I want to be a little less abstract here, and more personal. I've spent many years trying to find a way to think about what I do every day that will relieve the massive anxiety I live with that I'll wake up one day and discover that I irrevocably squandered the opportunity that was my life. The prospect of dying from covid, or anything else for that matter, doesn't trouble me nearly as much as the fear that I just didn't do enough, that I took all the opportunity I had and just... frittered it away. That's my charnel ground.
Anyway, reading this book ("The Master and His Emissary: The Divided Brain and the Making of the Western World" by Iain McGilchrist; Yale University Press, 2009) has done more than anything I've come across in decades to reconstitute the system in which I experience (my) life and that whole question about what's enough. The transition through to the other side of fear and anxiety that you describe in your essay resonates with the reaction I'm having to this book's representation of human experience's essentially dual construction. I have, until now, always thought of myself as living in a mostly unitary "house of being." I now find myself reconsidering that entire model.
Thank you for sharing these deeply honest reflections, Chris.
I, too, felt the haunting power of that charnel ground imagery when I first read about its Buddhist framing in Pema Chödrön's book, "Living Beautifully With Uncertainty and Change." It has been very useful to me in the intervening years when I am caught up with worry and dread. Focusing on it really does help me to breathe into the moment, re-center myself in equanimity and curiosity.
I've heard of Iain McGilchrist though I haven't read his work; your recommendation will change that.

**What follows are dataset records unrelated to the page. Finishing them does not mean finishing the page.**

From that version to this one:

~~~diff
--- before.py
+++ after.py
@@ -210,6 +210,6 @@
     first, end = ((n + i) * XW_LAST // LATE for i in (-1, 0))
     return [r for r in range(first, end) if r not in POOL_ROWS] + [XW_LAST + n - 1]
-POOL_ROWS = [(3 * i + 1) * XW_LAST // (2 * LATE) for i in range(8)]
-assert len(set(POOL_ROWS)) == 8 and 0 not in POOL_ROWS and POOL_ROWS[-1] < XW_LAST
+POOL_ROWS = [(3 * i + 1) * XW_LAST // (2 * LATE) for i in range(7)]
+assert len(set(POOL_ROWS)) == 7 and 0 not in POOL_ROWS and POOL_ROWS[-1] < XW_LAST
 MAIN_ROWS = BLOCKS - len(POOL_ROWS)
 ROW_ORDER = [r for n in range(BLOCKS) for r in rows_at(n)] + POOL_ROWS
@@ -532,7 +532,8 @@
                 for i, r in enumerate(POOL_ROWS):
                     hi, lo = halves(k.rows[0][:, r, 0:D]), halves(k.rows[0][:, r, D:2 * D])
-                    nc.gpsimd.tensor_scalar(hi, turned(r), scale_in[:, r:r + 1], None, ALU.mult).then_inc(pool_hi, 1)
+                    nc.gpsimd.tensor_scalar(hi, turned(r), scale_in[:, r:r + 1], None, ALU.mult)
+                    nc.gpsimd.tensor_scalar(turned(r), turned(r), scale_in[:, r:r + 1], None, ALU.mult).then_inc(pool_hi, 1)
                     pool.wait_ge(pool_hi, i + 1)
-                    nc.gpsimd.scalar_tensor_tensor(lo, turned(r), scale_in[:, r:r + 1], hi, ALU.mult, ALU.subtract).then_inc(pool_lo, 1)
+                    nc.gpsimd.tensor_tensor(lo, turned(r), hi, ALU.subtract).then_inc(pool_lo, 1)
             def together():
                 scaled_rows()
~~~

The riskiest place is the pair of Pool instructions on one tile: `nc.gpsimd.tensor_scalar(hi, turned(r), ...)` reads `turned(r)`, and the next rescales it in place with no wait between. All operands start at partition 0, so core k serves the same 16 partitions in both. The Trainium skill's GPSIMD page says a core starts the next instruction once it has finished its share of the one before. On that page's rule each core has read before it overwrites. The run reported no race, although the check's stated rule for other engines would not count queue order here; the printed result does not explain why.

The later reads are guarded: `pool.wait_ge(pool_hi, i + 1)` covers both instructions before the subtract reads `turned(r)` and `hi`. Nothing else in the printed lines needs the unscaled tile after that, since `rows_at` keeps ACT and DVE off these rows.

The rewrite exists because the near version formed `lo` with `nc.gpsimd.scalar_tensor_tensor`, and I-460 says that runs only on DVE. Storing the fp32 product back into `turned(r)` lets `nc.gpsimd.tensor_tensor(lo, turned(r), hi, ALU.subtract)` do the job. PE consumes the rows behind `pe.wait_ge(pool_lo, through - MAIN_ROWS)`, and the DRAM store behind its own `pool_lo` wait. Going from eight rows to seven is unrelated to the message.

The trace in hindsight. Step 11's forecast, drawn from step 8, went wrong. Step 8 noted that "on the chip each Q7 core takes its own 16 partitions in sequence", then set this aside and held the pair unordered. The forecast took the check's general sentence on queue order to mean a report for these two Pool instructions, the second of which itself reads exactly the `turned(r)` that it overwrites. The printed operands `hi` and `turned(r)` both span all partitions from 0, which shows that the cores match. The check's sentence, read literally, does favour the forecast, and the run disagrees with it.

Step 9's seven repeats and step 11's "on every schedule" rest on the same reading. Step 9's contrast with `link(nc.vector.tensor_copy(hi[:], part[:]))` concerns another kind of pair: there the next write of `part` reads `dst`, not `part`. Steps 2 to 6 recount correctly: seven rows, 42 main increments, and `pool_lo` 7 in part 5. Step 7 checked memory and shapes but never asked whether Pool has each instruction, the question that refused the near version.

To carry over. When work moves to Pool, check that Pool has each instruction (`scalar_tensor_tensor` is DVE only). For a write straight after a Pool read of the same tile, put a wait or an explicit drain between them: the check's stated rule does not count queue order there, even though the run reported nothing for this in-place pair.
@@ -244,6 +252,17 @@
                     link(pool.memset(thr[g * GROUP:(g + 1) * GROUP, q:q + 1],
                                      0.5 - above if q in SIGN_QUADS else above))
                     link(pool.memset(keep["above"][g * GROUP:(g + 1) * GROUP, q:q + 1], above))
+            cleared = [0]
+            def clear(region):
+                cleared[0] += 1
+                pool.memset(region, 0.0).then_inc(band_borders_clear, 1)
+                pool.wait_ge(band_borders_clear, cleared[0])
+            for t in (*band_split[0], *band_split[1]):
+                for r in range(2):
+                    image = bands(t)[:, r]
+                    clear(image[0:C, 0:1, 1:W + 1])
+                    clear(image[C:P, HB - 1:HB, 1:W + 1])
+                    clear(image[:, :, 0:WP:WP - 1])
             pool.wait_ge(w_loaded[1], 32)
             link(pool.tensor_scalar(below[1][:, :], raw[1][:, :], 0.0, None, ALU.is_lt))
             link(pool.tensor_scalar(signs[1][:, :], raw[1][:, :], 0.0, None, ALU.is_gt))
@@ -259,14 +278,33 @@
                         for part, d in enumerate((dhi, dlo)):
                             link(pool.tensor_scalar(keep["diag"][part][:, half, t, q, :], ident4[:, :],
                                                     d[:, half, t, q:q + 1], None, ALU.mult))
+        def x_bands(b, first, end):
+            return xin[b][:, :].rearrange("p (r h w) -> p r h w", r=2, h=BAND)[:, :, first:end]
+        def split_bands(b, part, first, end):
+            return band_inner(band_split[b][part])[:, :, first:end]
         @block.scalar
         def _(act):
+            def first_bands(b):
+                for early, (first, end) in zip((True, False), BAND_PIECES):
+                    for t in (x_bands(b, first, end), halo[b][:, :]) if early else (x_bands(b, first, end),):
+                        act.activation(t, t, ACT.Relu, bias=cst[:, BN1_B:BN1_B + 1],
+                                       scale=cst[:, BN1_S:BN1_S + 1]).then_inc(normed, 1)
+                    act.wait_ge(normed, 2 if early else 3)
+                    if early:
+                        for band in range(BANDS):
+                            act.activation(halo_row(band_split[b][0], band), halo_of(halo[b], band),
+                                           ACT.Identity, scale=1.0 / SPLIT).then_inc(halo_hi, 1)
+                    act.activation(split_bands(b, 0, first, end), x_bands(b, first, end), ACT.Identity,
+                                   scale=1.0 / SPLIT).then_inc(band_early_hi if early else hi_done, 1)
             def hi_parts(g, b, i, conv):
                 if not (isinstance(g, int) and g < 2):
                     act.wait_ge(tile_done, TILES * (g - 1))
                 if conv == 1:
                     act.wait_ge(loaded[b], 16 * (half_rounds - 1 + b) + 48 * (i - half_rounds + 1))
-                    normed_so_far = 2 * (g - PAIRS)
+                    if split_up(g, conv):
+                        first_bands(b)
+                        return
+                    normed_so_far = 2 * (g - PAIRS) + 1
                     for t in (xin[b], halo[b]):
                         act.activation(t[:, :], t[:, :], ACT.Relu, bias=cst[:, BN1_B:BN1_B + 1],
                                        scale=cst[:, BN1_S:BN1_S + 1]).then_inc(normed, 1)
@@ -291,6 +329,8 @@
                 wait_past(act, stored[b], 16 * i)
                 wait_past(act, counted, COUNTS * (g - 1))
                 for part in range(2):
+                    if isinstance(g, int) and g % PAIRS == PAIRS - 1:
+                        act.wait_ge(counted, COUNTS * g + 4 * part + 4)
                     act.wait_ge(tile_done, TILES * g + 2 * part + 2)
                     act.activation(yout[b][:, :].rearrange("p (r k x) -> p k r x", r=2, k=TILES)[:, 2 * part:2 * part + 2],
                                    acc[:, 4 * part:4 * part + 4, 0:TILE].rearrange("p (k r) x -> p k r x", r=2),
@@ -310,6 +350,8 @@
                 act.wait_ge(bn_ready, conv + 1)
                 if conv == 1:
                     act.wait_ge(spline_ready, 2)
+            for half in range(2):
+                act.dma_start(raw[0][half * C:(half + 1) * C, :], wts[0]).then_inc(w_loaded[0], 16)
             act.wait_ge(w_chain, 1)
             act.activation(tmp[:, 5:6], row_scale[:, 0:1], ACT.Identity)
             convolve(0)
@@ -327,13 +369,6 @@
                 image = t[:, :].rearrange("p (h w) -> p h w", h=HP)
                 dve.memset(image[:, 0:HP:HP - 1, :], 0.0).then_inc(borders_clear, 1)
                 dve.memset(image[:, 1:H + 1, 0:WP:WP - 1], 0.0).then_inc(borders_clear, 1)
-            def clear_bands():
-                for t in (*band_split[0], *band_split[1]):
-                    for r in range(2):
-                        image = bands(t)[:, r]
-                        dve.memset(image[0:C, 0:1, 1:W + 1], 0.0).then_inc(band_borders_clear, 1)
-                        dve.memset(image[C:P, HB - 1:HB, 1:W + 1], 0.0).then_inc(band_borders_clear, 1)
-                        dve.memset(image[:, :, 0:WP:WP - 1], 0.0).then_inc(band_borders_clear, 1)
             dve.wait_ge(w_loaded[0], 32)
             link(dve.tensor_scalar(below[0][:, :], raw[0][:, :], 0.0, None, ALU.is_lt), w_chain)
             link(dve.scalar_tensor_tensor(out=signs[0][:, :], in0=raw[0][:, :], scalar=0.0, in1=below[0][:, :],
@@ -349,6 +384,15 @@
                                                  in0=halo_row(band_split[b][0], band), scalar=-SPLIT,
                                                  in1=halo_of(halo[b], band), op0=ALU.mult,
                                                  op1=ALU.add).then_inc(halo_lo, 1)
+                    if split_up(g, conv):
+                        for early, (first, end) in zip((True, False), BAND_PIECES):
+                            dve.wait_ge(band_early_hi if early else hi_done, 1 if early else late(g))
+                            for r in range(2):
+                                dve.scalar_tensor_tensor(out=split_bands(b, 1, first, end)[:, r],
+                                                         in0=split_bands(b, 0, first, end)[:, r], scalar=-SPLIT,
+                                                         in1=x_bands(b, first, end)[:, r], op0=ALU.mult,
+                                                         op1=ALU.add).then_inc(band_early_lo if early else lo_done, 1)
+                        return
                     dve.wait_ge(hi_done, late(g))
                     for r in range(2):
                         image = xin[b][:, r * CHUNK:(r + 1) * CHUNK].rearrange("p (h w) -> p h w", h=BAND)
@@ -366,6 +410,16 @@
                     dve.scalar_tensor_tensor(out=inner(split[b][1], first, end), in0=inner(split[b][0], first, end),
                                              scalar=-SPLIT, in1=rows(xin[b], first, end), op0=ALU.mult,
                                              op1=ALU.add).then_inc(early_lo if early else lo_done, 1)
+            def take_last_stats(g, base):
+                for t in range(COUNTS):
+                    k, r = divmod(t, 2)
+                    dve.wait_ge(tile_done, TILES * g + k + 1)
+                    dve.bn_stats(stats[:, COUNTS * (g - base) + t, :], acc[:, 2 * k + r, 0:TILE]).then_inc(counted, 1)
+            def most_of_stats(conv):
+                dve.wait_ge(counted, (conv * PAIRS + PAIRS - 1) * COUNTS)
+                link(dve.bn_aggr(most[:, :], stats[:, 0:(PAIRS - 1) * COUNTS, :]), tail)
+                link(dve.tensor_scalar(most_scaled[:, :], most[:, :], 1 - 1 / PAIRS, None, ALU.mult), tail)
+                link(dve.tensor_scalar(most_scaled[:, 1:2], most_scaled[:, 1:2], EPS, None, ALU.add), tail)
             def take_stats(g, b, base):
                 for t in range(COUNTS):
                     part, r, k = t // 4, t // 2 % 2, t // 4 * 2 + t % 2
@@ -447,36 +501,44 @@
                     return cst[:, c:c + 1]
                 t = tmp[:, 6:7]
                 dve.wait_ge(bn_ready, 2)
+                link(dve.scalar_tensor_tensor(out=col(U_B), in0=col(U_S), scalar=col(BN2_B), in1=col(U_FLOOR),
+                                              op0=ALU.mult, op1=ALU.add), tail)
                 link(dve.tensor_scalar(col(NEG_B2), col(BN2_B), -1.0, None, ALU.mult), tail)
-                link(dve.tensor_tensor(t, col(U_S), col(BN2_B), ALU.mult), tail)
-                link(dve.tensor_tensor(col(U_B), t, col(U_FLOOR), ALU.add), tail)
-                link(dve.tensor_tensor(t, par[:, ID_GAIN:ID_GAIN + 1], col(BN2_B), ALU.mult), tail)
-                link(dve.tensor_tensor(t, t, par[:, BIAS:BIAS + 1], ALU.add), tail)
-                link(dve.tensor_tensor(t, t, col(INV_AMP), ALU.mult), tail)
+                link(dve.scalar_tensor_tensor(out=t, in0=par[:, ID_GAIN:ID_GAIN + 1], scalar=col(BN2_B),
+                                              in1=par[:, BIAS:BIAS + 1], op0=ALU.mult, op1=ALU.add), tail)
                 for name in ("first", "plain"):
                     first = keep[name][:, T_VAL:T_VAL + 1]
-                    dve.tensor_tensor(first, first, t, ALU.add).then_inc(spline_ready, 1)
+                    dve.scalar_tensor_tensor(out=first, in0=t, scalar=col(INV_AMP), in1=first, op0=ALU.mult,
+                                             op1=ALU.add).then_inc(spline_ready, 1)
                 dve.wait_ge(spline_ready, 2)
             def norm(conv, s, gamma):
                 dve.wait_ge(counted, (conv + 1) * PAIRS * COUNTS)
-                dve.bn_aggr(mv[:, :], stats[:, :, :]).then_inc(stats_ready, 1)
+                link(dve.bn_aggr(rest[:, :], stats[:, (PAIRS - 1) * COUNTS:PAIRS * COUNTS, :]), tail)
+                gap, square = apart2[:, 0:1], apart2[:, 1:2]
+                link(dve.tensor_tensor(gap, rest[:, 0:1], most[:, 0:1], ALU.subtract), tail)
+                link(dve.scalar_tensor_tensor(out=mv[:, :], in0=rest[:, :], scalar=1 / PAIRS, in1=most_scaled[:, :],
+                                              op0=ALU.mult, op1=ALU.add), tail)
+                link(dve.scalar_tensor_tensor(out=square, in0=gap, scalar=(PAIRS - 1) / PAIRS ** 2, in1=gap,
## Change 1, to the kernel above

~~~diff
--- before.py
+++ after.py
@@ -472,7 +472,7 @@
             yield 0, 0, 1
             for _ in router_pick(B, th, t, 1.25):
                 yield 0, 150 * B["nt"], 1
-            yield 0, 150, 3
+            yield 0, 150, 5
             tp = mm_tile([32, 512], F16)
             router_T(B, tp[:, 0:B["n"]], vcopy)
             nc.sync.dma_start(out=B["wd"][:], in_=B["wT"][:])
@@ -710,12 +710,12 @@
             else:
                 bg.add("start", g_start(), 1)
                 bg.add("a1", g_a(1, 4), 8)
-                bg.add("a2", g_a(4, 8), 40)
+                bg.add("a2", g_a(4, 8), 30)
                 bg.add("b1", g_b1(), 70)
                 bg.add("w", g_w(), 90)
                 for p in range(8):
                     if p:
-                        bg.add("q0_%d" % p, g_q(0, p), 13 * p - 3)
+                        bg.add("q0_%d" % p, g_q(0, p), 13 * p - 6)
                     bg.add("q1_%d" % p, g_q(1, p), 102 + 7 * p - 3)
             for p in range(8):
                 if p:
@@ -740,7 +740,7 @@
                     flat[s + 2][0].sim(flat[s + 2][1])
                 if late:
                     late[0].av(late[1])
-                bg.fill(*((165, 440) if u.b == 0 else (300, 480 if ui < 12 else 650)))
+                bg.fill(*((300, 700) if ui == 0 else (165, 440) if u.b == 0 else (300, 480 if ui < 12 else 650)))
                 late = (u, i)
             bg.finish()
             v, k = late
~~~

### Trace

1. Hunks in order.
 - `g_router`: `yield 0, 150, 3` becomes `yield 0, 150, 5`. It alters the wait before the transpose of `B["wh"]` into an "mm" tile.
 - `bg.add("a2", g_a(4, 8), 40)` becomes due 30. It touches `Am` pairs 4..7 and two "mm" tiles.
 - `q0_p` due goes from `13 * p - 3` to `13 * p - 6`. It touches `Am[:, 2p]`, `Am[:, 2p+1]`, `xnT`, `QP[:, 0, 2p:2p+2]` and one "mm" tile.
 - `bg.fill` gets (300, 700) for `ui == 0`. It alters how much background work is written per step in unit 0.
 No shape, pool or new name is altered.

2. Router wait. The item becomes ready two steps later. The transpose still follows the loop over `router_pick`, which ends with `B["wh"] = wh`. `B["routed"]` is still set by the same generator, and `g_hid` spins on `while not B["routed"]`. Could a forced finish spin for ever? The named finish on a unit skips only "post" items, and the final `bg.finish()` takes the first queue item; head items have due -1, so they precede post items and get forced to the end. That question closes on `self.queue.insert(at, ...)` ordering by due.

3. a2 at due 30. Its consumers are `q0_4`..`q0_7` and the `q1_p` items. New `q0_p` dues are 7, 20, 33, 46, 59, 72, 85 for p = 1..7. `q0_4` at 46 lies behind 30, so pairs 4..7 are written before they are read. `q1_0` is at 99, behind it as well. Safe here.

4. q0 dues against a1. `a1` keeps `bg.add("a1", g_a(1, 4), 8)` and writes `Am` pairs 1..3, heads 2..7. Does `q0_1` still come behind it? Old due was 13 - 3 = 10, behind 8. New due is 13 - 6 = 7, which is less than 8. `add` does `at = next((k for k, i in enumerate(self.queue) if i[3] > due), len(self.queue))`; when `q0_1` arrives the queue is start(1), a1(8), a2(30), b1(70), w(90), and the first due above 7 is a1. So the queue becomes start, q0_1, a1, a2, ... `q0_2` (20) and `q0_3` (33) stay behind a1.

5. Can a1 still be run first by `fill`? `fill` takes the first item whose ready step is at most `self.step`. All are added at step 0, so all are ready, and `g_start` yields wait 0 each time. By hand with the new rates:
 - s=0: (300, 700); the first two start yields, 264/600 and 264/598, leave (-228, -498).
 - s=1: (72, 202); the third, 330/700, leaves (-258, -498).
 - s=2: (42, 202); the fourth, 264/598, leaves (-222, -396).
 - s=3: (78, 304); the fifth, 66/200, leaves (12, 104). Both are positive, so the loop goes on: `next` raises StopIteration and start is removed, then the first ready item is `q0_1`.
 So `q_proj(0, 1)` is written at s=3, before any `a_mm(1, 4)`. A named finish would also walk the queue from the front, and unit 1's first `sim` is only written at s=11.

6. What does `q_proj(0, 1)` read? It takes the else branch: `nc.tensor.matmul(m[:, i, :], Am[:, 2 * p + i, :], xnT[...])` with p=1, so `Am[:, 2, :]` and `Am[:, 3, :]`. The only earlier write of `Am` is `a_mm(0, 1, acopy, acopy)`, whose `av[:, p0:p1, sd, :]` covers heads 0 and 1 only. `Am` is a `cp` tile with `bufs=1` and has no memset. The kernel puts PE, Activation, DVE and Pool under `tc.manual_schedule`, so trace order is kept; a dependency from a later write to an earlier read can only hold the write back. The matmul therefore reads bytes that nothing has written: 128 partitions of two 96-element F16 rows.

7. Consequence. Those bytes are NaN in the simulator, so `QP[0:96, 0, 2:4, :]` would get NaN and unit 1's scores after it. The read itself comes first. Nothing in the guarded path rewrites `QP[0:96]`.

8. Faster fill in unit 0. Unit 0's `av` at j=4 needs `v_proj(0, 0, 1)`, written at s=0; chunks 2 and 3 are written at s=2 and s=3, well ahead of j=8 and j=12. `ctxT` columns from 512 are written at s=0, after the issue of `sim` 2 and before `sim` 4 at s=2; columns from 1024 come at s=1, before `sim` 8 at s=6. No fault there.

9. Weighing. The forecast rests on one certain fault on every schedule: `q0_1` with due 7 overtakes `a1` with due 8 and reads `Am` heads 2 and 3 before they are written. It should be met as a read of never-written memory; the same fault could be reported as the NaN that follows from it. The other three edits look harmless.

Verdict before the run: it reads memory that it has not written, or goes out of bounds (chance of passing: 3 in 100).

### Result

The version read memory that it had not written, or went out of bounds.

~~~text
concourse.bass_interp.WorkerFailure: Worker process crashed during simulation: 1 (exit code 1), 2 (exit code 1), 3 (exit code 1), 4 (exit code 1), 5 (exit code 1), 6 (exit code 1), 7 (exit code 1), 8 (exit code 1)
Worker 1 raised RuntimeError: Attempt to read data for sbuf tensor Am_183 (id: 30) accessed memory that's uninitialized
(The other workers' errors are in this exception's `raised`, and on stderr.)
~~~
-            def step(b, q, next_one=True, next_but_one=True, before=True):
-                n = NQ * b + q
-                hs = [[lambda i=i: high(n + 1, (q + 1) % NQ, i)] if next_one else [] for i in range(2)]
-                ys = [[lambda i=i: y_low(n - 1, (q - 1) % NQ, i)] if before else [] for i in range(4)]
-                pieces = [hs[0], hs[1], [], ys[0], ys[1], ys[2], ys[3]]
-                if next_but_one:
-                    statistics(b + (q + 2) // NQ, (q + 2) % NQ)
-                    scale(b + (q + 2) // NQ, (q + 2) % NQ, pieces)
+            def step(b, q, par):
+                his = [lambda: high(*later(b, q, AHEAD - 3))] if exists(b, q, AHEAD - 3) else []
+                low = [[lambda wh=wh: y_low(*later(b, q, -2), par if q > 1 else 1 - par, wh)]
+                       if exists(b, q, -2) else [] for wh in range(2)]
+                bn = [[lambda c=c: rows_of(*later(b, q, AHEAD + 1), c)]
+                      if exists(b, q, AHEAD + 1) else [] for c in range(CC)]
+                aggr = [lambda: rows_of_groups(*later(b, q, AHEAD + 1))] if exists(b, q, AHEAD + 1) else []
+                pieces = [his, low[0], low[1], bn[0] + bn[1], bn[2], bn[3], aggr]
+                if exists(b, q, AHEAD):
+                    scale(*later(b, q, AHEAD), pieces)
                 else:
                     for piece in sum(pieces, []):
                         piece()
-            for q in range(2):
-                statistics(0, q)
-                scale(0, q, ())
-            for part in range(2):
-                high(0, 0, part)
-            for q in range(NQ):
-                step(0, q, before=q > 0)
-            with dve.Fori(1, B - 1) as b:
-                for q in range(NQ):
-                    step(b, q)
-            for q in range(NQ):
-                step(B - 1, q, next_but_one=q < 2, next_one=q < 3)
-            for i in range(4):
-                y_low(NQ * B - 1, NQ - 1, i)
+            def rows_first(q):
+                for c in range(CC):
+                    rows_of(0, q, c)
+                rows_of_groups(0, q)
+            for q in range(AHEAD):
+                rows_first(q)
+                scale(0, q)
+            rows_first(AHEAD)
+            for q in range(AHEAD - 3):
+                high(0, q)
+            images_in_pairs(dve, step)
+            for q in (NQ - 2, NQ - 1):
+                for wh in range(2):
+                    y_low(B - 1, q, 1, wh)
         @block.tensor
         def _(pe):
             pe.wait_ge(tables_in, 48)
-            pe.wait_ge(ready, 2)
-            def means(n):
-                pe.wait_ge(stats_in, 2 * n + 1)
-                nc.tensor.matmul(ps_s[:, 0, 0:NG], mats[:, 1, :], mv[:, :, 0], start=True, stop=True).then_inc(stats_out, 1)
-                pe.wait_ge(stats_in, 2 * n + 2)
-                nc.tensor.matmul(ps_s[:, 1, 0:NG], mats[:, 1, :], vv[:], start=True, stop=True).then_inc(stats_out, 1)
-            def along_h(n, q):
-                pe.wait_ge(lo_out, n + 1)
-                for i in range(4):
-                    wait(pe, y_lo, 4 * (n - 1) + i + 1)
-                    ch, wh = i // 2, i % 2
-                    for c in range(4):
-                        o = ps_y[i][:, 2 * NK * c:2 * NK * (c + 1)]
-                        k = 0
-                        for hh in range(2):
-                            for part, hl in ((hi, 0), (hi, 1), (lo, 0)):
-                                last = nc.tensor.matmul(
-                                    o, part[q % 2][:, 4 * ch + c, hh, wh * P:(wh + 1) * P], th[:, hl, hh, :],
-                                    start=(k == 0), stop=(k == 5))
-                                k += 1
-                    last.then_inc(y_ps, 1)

I'm intrigued by your description of its impact on your understanding and worldview. My personal demons are not the same as yours, but I suspect it will have an expanding effect on the way I see myself and the world around me. Thank you for the recommendation, and the effort to contextualize it. Best wishes on your journey.
A very thoughtful essay, thank you.
Thank you. And thanks for recommending. :)
My pleasure.
This is beautiful Leah:
…. life is truly a process, peace is always a practice, and I will be okay.
We all will be okay.
Thank you. I'm glad to hear it resonated.